Prior to forming these safe spaces for smallholder womxn coffee producers, they had expressed the sense of isolation - as they felt that they were alone in the fight. Globally, women are often reported to be ‘lonelier’ and lacking the social support in rural communities - leading them to be less likely to report if there is any kind of gender-based discrimination or even domestic violence compared to womxn in urban settings1. Nonetheless, what we see now after working with some of the communities over the past few years is a stronger sense of communities and the formation of support groups. They actively engage with one another beyond our training sessions and support each other in the process.

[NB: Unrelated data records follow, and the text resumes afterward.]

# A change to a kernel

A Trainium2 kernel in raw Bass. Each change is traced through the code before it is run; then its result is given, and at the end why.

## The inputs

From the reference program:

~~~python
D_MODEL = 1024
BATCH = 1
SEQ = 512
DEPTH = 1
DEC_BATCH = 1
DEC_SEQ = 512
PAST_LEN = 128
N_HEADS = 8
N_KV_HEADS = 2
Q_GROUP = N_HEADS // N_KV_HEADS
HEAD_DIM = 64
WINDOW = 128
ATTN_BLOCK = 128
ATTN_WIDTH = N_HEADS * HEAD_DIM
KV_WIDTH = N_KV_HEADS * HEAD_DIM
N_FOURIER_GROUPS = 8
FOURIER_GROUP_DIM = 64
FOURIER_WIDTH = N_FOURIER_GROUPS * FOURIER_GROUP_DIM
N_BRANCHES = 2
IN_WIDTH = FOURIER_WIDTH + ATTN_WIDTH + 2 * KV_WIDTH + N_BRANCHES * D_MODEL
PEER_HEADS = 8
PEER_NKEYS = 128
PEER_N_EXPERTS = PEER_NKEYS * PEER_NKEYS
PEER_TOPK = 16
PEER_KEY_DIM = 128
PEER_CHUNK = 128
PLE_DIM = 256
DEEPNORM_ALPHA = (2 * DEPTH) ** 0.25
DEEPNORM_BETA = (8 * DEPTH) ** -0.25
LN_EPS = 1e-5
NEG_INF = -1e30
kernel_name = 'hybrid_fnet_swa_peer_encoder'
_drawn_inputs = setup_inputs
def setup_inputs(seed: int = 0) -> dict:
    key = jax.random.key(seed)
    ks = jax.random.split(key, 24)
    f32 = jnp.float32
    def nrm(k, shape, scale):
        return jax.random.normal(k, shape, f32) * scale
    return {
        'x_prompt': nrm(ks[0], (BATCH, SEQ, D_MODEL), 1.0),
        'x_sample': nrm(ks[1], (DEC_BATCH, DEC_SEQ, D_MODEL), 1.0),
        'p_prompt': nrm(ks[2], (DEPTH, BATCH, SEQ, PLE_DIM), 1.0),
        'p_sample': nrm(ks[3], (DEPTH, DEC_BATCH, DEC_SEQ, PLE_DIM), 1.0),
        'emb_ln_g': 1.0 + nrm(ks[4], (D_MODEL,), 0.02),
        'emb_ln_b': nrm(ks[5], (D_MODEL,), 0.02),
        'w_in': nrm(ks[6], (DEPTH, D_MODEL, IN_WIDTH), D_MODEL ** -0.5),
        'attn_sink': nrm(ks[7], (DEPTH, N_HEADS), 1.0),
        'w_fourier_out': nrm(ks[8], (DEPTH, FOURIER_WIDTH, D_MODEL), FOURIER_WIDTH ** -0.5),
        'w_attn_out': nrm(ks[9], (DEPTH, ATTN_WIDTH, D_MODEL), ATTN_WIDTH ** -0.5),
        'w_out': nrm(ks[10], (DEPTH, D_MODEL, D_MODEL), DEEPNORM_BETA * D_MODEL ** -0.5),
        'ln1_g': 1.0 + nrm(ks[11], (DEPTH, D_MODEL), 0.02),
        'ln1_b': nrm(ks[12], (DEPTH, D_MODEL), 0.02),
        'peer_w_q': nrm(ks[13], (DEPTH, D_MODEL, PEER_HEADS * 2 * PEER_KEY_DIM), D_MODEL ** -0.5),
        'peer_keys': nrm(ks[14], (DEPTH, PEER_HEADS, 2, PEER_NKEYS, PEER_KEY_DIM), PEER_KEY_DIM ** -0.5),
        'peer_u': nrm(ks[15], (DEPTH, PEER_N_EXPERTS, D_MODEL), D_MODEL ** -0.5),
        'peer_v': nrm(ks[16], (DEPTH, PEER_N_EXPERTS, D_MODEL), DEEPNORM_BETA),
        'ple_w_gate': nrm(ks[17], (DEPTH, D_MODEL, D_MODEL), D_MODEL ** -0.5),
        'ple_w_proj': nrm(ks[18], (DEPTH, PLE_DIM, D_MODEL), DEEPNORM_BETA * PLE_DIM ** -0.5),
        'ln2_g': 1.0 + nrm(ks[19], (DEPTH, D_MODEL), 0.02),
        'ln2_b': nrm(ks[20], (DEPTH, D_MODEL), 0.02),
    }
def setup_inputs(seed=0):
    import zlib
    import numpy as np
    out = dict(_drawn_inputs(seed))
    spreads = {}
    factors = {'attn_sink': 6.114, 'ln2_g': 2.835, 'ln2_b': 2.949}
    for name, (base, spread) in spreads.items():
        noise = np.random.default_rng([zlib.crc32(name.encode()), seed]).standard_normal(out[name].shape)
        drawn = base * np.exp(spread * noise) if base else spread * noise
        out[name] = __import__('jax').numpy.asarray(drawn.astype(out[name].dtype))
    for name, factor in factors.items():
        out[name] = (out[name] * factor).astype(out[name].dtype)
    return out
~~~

There are many studies that have already been quoted on how reducing the gender gap in farming communities would lead to increased yield and quality on farms. Some studies even quote that gender equality on coffee farms will lead to an extra 30 billion cups of coffee a year.

At Bean Voyage, we believe that by working with smallholding womxn and their families, we are not only unlocking these economic potentials, but are also building resilience in the farming communities: the resilience to be strong against the volatile coffee prices, climate change, and social and structural challenges so that they are able to thrive with and through coffee.

Only when the smallholder coffee farming families are strong in its roots, can we imagine the sustainability of the industry. We invest in the womxn and their families while dreaming for the thriving farming families across the globe. We invite you to join us in the movement as well.

1 UN Women. 2012. Commission on the status of women: facts and figures. Accessed here: https://www.unwomen.org/en/news/in-focus/commission-on-the-status-of-women-2012/facts-and-figures

***

Sunghee Tark is the co-founder of Bean Voyage and a freelance coffee writer. Her interest in the specialty coffee industry has initially stemmed from her passion to understand the intersectionality of income and gender inequality and she looked at coffee as one of the tools to address the issue. She explored this interest through academic research at London School of Economics where she recently finished her master’s degree. Through her work with Bean Voyage, a feminist non-profit social enterprise that she co-founded with Abhinav Khanal, she collaborates with smallholder womxn coffee producers and youths in coffee communities to co-create a sustainable supply chain that works for all. Through her writing, she has written to raise awareness about the cost of coffee production, projects that empower coffee producers and womxn in coffee production whose work often goes unnoticed. Sunghee hopes to continue to promote greater equity for all members of the coffee communities through her involvement in the industry.